AS SMALL kids we loved it when a circus came to town and when the Dandenong Agricultural Society staged its annual show.
On this particular day, we were sitting with some of my brother Nipper’s mates on the edge of the empty produce market stalls in Clow Street, lamenting the fact that we did not have the money to gain admittance into the showgrounds where the show was in full swing.
At that moment Spiv, one of the bigger kids from Dandy West, came past on his way back to the show.
He was called Spiv because when a circus or carnival came to town he could always talk himself into a paid job or a part in the show, or get something for nothing.
He stopped, looked at the glum faces and said: “What the bloody hell’s wrong with you lot?”
On getting the sad story, he said: “Why don’t you go up to the side of the fence of the showground, opposite the loading ramps of the calf and sheep pens?
“There’s a hole under the fence where some kids got into the show earlier this morning.”
And with that, off he went to continue with his job at the show.
With renewed spirits we walked up the roadway between the two markets and the showground and found the hole.
It was near a large pair of gates in the high corrugated iron fence and beneath the red gum plank baseboard.
It had obviously been dug by a dog getting in or out of the showgrounds.
One of the kids who came from Dandy West and always seemed to wear a brown checked overcoat, rushed up to the hole and dived in head first and became wedged under the fence with his face in the dirt.
Nipper, Tommo and Spidgy grabbed his legs and dragged him yelling and moaning from the hole, leaving him spitting dirt and laying in the gutter by the roadside.
The sounds of the show could clearly be heard from outside the fence.
Mr Williams was announcing over the public address system what horses and riders were going over the jumps course.
The more we heard these sounds the more urgent our need to get into the show became.
One of the kids suggested he could run home to Dandy West and get his old man’s spade to enlarge the hole but Buck or someone said: “You bloody idiot. By the time you do that the show will be over.”
Another kid got a small piece of gum tree branch and started to dig the hole wider, but the ground was too hard and the stick kept breaking.
Spidgy sneeringly said: “Shit! My ferret could dig faster than that.”
For those still clustered around the prospective entry hole to the show, this access was becoming desperate.
I suggested that it may be easier to get through the hole by lying on our backs and wriggling through with our arms by our sides then once we got through to sort of jack-knife under the fence.
Nipper, on hearing this reverse-entry idea, was the first one up to the hole.
There was a sublime expectant hush that came over the group as we waited for that spindly pair of legs to vanish under the fence.
Suddenly the moment was shattered by a shrill panicky yell from Nipper.
He wriggled back out of the hole with the speed of a tiger snake that he just been whacked with a piece of number eight fencing wire.
At the same time someone inside the show ground banged loudly against the double gates and as the yell still echoed and gates rattled one of the kids panicked and screamed: “Shit, they’re onto us.
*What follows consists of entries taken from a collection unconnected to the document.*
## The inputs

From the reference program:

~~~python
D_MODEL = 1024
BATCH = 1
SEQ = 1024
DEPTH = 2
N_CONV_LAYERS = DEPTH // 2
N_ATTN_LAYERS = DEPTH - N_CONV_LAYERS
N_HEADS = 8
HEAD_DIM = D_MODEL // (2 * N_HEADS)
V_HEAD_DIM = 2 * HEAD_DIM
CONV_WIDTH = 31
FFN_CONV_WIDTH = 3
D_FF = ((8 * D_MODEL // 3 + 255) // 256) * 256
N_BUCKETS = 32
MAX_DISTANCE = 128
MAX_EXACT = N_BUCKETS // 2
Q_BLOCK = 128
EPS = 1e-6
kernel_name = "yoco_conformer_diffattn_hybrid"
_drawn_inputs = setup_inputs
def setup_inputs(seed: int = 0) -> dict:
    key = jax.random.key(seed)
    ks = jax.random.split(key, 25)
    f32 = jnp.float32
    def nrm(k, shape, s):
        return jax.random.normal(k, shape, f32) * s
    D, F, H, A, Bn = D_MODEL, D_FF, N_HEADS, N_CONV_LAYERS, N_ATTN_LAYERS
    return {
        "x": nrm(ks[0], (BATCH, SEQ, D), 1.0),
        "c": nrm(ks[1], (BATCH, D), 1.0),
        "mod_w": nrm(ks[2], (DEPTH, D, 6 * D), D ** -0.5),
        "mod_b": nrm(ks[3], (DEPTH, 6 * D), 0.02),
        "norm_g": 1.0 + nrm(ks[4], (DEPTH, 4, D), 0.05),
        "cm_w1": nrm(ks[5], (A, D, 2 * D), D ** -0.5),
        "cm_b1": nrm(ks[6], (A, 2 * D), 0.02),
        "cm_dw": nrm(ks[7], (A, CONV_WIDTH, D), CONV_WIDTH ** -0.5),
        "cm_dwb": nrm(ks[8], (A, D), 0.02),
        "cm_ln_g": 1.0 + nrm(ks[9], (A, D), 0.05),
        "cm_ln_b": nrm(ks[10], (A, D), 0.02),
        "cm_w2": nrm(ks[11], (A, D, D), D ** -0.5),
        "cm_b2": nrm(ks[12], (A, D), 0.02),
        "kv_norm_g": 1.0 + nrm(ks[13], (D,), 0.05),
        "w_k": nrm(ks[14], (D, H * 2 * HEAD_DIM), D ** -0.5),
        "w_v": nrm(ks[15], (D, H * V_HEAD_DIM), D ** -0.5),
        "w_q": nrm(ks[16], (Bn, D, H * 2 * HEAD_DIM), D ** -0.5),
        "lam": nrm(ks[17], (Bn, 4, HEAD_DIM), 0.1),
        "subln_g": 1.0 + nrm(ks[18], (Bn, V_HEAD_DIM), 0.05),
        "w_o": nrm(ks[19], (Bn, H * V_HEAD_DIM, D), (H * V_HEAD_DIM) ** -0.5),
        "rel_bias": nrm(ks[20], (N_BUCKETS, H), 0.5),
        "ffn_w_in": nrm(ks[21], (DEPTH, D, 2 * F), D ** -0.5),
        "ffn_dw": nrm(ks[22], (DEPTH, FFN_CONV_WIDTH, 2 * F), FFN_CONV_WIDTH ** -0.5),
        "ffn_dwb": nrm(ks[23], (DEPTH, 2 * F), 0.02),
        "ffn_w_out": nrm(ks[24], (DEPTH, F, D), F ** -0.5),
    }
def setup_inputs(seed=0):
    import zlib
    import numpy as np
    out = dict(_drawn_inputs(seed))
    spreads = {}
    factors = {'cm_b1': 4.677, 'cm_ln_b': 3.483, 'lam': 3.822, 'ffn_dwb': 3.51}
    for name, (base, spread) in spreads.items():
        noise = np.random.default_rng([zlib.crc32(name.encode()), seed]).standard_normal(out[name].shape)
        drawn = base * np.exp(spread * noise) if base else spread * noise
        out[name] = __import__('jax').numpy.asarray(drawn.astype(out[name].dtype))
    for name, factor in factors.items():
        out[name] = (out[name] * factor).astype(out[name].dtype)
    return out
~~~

They’re coming out the gates.”
In panic, we took off at great speed and did not stop until we reached the bridge over the open drain in McCrae Street.
We all listened intently as Nipper told us what had happened on the other side of the fence.
He said he had just pulled his arms through the hole and was reaching to pull himself up when both his hands were seized by two large black hands and he found himself staring up into the bearded leering face of a savage jungle head-hunter who was trying to drag him out of the hole.
We all listened in amazement and Bricky suggested it was probably someone from one of the sideshow tents trying to frighten him.
“Pig’s arse. I know a bloody head-hunter when I see one,” Nipper said.